* [Your instructions] In the material below, find every line containing "check" and copy that line.

* [Input for this task]
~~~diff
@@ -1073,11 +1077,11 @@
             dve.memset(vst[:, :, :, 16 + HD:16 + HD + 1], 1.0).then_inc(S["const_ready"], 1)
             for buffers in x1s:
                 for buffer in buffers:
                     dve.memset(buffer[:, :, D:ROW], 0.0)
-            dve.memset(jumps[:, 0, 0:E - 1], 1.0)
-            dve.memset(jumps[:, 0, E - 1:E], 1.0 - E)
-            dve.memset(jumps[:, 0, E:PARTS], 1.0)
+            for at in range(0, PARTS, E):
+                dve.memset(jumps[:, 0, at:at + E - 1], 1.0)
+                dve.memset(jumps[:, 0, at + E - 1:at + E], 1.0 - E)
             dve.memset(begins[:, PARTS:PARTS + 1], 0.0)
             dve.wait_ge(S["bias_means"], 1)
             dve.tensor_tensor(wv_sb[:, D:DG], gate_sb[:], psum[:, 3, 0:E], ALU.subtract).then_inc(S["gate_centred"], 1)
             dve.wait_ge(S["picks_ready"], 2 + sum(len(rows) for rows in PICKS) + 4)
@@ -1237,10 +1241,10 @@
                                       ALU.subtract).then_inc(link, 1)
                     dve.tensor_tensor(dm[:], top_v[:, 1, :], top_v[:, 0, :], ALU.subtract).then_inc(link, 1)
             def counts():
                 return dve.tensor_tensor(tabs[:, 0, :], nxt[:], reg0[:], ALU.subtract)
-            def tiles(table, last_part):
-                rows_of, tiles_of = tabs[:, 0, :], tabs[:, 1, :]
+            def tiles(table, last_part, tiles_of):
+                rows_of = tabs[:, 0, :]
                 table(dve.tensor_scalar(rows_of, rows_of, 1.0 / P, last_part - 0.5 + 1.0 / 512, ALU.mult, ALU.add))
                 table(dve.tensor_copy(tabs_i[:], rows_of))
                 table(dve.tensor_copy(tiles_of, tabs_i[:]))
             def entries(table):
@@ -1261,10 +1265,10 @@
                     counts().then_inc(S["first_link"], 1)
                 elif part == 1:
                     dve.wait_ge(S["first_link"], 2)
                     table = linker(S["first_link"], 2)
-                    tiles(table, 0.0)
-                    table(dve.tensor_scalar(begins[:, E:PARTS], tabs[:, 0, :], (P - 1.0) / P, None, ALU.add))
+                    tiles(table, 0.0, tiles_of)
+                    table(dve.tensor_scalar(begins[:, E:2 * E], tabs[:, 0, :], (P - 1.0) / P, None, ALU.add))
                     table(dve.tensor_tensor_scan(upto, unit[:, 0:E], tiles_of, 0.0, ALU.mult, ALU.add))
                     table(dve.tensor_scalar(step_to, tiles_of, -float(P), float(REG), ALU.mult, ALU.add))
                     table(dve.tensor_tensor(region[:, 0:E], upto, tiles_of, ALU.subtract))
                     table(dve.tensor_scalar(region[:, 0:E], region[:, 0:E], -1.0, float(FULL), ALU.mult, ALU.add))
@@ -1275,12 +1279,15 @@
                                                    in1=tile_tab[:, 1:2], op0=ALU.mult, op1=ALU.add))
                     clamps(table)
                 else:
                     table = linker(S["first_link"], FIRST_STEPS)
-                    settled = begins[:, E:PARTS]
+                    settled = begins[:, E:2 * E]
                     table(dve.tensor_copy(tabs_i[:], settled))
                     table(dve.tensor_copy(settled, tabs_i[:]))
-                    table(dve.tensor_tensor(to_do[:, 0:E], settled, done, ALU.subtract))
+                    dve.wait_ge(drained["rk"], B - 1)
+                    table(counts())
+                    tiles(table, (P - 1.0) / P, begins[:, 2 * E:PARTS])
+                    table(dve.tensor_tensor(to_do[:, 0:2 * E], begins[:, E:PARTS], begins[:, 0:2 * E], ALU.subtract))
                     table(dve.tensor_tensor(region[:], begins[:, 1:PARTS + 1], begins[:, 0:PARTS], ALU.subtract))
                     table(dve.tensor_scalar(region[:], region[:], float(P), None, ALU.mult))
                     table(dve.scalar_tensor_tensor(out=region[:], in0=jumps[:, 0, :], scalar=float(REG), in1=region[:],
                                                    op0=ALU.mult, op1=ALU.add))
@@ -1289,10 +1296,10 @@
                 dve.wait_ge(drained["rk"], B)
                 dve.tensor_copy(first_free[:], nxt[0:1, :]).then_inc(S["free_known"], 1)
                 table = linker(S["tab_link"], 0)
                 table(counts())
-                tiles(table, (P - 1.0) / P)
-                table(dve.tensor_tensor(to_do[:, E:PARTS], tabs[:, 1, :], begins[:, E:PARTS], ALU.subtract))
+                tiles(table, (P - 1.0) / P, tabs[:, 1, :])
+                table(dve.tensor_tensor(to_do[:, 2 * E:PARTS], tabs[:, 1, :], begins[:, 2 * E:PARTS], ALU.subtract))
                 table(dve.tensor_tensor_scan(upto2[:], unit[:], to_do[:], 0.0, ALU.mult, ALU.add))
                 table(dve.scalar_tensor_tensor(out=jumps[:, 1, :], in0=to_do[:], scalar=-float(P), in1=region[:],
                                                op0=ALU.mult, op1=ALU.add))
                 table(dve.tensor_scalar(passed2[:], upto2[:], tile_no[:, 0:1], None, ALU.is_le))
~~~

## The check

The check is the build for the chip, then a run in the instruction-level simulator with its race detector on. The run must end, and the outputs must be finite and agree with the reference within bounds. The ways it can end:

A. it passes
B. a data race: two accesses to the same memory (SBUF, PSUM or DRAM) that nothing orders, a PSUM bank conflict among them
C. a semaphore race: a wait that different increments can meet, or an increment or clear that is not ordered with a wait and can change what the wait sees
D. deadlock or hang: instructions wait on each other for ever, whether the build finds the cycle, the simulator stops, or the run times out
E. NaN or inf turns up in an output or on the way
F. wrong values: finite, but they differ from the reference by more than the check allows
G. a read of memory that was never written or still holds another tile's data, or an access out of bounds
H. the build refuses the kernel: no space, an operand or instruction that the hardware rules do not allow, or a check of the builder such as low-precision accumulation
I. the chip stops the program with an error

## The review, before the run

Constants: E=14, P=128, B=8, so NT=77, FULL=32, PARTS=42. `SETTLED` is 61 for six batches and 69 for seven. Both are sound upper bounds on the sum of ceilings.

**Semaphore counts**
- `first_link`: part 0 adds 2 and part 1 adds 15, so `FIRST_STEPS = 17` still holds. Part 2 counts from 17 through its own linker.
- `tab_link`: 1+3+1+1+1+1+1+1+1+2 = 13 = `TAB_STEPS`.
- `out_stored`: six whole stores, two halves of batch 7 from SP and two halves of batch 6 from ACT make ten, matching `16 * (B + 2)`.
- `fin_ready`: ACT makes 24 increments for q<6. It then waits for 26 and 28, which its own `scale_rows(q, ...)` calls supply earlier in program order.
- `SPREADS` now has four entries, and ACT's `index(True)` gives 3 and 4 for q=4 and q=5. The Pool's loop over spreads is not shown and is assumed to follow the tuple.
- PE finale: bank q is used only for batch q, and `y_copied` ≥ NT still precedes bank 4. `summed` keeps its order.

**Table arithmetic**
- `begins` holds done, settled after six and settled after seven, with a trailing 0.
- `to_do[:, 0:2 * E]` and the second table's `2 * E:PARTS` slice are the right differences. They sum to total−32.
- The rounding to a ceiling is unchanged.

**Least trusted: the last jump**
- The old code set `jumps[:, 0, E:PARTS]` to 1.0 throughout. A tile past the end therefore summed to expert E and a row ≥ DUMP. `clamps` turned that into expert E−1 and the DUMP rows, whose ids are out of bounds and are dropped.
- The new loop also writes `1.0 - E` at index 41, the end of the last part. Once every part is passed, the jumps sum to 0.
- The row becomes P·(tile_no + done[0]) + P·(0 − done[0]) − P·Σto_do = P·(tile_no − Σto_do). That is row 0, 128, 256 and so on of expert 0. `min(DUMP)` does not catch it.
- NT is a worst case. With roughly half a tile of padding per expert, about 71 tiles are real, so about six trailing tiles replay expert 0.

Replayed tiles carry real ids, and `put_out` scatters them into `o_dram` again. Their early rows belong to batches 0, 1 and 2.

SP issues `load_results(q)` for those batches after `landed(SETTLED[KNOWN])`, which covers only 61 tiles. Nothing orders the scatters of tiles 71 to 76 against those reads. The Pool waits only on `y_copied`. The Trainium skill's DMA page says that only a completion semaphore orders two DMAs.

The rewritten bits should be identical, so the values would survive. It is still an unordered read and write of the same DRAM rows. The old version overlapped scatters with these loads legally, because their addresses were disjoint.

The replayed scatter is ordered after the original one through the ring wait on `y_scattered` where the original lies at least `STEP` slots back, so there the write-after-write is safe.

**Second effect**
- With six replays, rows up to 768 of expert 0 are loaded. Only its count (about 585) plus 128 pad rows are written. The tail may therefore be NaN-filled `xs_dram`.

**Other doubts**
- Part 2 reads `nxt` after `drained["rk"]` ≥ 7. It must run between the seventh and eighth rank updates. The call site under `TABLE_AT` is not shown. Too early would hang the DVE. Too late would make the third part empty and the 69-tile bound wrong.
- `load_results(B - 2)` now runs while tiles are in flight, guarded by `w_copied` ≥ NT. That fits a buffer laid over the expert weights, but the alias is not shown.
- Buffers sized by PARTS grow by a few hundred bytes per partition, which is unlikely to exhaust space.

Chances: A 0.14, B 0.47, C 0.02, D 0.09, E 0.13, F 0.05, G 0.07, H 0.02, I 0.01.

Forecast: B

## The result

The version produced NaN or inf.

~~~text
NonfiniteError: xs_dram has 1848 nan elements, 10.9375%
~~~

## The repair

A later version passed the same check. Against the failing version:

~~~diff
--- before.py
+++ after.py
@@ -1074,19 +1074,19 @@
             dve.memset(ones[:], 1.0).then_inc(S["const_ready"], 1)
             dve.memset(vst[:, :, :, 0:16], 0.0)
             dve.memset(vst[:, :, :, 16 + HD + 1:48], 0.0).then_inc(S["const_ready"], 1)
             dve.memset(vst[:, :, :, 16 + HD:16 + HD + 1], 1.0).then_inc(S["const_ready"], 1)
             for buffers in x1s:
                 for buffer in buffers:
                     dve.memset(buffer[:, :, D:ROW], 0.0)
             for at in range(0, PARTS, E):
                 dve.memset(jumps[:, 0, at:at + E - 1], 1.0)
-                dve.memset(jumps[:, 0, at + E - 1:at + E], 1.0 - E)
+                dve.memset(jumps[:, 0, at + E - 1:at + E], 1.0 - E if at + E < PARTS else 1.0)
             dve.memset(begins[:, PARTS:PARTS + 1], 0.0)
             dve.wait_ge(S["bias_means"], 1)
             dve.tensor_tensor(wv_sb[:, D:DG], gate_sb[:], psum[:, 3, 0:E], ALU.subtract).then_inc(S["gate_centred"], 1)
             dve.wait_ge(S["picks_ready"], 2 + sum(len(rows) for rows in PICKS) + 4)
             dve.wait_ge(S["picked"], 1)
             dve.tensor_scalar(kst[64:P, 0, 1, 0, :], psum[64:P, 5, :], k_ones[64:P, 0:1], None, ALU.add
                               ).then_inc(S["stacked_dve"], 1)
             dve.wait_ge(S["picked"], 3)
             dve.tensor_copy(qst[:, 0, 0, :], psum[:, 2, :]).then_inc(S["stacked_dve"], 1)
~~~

* [Final answer]
## The check
The check is the build for the chip, then a run in the instruction-level simulator with its race detector on. The run must end, and the outputs must be finite and agree with the reference within bounds. The ways it can end:
F. wrong values: finite, but they differ from the reference by more than the check allows
H. the build refuses the kernel: no space, an operand or instruction that the hardware rules do not allow, or a check of the builder such as low-precision accumulation
A later version passed the same check. Against the failing version:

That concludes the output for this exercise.